Success of a marriage, any marriage, depends on many factors - the least of them being how the couple met. To South Asians, marriage is a life-long bond of pride and honor - for the couple and the two families involved. If differences arise, the family will help patch 
them up.

A factor that may lead to the success of many arranged marriages is the expectation factor. Children are told that parents know best, marriage is forever and love after marriage lasts longer than instant puppy love.

Take the case of Usman, 26, who is a brilliant, good-looking doctor with a bright career ahead of him. A perfect match for any young woman. Usman lives in Toronto, is totally liberated and modern, and yet he agreed to let his parents find him a mate.

His mother spent the past year trying to find a "suitable girl" (as we say in the South Asian vernacular) for Usman, but one didn't come along.

A month ago, Usman went to Pakistan for a short vacation, and saw a young woman his aunt had arranged for him to meet. They liked each other instantly, met a few times; the respective families approved of the match. Usman's parents were in Toronto and left everything in the capable hands of the aunt. A week later Usman got married. He is back now, beaming with happiness and faith that marriage is a great institution.

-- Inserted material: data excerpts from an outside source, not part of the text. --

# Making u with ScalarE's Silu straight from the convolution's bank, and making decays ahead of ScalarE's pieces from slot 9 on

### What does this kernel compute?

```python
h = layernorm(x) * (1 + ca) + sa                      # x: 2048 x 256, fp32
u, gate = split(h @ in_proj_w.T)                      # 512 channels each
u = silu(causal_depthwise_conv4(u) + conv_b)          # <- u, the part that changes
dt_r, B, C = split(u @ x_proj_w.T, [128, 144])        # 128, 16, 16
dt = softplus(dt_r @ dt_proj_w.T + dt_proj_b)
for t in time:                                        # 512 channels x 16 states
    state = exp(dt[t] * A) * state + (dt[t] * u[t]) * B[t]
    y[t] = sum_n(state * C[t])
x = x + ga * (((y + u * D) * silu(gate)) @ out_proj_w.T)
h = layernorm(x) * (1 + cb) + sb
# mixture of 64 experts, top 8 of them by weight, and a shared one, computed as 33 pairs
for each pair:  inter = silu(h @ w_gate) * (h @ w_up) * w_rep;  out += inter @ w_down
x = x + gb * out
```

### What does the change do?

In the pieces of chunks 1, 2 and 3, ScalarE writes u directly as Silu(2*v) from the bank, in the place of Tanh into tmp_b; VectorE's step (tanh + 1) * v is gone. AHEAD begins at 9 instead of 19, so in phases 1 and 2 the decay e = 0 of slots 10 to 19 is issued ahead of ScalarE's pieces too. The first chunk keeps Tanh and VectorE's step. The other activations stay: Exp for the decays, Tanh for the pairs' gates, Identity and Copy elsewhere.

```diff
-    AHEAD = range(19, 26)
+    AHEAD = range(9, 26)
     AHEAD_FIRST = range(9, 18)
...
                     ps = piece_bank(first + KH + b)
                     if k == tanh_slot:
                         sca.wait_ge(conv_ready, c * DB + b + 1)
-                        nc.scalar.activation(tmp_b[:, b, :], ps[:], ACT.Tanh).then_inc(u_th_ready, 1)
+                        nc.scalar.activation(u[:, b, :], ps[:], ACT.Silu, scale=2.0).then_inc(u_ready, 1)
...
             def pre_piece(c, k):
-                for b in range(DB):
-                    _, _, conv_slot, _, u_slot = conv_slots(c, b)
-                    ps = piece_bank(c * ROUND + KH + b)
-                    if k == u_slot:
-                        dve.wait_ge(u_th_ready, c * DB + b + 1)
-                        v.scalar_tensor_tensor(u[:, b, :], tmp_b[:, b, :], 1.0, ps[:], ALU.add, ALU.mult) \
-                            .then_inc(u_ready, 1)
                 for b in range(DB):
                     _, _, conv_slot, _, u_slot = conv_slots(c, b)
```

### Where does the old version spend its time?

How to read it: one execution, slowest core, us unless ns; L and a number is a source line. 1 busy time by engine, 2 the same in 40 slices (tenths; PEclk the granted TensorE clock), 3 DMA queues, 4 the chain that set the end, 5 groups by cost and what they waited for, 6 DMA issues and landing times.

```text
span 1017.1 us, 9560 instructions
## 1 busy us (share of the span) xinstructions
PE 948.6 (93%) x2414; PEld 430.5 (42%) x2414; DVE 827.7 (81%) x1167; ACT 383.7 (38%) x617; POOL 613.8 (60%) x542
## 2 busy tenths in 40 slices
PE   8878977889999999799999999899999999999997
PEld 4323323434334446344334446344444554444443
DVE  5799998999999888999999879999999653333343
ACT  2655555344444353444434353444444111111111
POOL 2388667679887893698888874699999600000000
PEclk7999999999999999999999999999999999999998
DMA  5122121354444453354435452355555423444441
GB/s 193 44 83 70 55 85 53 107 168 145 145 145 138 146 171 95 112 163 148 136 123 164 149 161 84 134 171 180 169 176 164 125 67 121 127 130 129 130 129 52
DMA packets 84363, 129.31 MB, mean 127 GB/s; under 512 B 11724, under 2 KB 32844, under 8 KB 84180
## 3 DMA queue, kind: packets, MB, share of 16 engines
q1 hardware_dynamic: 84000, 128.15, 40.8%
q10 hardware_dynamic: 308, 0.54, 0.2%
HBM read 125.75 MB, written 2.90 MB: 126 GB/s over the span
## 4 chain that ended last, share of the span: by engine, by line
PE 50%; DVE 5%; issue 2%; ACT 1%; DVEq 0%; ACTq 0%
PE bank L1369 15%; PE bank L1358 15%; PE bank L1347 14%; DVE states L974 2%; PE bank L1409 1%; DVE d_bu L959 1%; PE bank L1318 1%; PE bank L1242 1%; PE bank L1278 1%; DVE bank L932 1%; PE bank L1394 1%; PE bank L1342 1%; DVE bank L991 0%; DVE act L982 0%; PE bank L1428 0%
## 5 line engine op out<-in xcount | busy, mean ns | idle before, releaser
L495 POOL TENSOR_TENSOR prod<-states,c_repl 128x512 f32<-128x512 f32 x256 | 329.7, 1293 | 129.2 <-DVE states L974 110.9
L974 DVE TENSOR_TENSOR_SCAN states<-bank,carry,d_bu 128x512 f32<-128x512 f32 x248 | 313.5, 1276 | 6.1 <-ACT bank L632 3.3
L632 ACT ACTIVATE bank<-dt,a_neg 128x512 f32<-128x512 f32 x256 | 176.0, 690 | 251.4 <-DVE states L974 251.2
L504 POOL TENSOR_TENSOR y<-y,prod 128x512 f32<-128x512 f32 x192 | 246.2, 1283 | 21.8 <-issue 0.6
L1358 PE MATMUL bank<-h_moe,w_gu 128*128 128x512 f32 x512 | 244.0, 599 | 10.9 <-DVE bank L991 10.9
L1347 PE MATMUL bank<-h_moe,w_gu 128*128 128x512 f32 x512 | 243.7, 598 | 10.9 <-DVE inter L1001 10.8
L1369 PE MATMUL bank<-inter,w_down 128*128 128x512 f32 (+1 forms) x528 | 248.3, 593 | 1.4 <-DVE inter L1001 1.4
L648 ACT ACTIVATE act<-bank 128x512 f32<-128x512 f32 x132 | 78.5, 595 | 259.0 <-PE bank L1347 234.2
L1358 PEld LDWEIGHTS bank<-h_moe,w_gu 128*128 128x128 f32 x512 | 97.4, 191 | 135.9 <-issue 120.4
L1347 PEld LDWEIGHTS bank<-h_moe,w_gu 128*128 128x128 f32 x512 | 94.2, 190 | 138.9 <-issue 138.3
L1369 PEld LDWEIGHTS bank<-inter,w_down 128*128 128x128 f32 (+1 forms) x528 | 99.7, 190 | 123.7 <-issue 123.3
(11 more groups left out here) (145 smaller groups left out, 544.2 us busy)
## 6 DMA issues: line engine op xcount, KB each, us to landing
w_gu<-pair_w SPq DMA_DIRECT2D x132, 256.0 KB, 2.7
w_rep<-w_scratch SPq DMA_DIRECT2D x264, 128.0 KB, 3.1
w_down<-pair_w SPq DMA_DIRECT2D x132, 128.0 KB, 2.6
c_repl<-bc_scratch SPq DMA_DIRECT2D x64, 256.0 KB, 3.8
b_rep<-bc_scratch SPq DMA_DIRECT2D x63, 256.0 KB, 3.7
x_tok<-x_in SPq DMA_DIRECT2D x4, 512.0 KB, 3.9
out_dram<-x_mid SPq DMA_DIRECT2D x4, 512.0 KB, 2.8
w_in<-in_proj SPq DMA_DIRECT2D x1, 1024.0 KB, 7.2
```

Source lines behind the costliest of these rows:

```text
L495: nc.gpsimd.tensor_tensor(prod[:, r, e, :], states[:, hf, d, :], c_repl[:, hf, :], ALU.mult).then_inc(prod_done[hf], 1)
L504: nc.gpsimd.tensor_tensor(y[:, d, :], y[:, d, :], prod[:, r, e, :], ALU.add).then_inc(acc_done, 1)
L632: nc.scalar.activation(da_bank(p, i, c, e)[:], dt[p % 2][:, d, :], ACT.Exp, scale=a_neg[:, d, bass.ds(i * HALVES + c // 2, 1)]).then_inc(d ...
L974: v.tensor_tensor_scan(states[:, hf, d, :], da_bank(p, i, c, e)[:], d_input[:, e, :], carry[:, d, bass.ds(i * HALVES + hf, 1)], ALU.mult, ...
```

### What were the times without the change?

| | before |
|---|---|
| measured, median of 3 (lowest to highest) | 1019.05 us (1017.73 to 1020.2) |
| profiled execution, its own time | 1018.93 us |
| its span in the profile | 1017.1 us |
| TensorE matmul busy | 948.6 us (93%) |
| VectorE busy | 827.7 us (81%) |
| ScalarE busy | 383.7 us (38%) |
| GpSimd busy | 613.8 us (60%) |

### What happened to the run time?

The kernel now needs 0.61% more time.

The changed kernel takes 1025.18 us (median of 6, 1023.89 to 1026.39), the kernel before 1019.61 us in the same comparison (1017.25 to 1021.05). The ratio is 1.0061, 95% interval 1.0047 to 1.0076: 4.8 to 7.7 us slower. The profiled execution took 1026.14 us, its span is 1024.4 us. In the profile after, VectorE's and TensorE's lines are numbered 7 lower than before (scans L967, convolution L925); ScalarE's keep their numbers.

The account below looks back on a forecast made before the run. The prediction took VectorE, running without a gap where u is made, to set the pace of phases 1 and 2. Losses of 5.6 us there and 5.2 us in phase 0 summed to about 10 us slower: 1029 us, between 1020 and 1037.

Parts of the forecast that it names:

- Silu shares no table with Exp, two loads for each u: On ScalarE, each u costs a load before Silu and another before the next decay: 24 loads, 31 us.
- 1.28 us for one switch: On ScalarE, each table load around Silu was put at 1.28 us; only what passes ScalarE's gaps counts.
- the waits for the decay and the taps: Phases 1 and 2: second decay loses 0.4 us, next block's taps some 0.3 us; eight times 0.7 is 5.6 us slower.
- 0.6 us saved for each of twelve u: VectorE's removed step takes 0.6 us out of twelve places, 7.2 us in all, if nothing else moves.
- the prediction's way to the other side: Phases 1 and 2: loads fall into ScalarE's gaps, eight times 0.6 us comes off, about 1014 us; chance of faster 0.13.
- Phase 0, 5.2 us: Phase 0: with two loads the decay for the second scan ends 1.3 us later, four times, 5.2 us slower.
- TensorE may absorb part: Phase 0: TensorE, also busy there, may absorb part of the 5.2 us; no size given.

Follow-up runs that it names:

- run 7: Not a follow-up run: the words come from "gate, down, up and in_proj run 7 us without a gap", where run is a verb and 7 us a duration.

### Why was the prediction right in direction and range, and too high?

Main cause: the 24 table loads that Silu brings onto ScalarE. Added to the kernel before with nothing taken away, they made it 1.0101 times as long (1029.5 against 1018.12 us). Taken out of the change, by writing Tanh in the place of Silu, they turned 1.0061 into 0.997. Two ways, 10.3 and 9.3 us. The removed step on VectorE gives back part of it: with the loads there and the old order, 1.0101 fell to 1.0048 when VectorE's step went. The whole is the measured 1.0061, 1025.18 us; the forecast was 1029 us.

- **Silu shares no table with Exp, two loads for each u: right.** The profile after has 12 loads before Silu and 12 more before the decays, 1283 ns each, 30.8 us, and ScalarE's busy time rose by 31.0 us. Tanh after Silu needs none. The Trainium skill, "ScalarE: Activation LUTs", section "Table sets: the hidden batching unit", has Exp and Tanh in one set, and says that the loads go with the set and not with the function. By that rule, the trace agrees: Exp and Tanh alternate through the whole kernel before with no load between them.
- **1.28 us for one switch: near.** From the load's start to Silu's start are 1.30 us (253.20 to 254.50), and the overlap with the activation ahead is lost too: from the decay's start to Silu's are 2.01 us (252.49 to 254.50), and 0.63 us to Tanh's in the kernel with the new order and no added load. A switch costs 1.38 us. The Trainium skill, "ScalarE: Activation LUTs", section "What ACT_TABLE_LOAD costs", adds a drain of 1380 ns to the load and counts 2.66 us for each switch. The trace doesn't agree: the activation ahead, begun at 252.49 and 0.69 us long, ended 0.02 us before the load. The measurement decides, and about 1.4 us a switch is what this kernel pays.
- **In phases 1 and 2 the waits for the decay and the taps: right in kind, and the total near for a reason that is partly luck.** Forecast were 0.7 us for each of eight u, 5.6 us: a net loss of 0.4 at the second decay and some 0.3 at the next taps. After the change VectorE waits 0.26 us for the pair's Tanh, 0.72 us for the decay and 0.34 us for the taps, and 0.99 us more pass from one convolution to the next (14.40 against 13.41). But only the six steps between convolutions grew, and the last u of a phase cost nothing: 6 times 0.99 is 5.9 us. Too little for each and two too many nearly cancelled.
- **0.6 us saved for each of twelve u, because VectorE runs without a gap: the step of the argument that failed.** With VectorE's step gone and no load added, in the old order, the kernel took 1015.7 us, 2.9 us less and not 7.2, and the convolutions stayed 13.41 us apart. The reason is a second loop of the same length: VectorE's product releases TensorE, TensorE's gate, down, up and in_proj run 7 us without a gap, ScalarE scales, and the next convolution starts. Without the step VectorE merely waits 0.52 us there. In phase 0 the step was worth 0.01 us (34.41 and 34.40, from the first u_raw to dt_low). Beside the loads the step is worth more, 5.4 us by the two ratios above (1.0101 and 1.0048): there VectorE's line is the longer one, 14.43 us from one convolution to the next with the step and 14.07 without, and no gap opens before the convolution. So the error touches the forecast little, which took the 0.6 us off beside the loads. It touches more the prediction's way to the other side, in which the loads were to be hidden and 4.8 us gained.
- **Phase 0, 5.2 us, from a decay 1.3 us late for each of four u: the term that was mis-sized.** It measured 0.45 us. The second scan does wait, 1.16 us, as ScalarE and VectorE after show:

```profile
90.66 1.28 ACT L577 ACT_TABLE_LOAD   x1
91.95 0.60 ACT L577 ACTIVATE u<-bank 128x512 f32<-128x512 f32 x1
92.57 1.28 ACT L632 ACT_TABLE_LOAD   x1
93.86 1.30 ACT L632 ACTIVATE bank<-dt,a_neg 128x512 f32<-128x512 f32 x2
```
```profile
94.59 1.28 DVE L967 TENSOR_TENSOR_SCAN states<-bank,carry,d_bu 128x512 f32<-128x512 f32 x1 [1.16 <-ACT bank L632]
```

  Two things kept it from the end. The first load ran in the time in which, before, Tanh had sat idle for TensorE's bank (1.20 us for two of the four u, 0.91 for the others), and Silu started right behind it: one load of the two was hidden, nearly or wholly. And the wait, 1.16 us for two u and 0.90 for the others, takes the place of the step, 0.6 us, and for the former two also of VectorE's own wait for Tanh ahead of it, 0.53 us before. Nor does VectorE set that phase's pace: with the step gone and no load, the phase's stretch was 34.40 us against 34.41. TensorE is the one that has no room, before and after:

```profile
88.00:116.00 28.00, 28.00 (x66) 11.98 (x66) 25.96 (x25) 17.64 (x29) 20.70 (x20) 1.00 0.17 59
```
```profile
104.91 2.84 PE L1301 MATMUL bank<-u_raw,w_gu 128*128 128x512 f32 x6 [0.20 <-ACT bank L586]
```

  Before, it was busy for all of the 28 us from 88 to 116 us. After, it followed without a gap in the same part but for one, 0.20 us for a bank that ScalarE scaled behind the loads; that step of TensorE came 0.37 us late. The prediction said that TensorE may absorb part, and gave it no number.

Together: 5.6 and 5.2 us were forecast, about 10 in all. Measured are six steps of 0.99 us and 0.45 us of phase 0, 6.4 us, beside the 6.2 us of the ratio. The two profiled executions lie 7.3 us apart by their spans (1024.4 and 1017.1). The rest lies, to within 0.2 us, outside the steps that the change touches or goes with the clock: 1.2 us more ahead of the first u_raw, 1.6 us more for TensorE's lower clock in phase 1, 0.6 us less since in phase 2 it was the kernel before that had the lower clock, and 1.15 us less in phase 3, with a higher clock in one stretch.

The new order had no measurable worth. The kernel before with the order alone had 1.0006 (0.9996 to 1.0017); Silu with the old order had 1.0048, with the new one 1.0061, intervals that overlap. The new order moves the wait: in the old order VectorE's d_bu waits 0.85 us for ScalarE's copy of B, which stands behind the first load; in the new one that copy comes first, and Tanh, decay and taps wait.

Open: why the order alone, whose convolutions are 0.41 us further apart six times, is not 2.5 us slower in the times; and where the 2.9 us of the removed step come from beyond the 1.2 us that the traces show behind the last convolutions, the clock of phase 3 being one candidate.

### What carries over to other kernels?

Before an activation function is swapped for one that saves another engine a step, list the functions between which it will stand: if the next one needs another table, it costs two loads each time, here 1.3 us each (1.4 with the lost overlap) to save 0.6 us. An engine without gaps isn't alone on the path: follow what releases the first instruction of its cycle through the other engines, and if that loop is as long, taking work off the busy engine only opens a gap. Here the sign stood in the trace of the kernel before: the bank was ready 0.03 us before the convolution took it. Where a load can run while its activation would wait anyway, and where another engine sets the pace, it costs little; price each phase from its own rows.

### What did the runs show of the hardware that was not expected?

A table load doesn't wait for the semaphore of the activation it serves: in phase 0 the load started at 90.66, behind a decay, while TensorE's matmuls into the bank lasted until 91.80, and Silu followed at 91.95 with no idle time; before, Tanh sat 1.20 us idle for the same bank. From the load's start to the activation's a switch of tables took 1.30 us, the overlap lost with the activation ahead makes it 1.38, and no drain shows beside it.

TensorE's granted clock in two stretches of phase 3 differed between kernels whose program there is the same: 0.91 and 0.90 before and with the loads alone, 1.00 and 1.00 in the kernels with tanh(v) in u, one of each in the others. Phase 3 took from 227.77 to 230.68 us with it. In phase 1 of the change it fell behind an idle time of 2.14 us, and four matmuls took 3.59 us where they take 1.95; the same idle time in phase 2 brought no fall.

Even in a culture where family dominates, there are differing views of marriage. Anu, 17, is typical. She says that when she is ready to marry, she will accept a match her parents choose, as long as she meets the young man and gets to know him.

"Even if I meet and like a boy on my own, my family has to be part of the arrangement," Anu says. "I won't do anything without their blessing."

That would make her the third generation in her family to accept arranged marriage.

Her grandmother Pushpa, who is 69, had a totally arranged marriage. Pushpa's daughter Renu (Anu's mother), now 45, had a semi-arranged marriage.

Anu frowns upon the word arranged. "I'd rather call it an 'introduction,' " she says.

Her brother Rahul, 19, is not too keen on the family involvement scene. "If I love someone, then it doesn't matter about her family. Of course, I'd like my family to approve, but it's my life and my choice. Arranged marriages are old-fashioned and restricted to the Asian community."

But are they? Not according to my Italian hairdresser, who is in her 17th year of a happy, arranged marriage; not according to my Chinese friend who says arranged marriages are still popular; nor my Portuguese colleague who wishes there were more matches being arranged; nor my Greek neighbor who finds arranged marriages a great asset in her community.

Then there's Michelle, mother of three girls, a "WASP" Canadian. "Now that I know how the system works, I'd love for my daughters to have arranged matches," she says.

"So when do I register them with you?"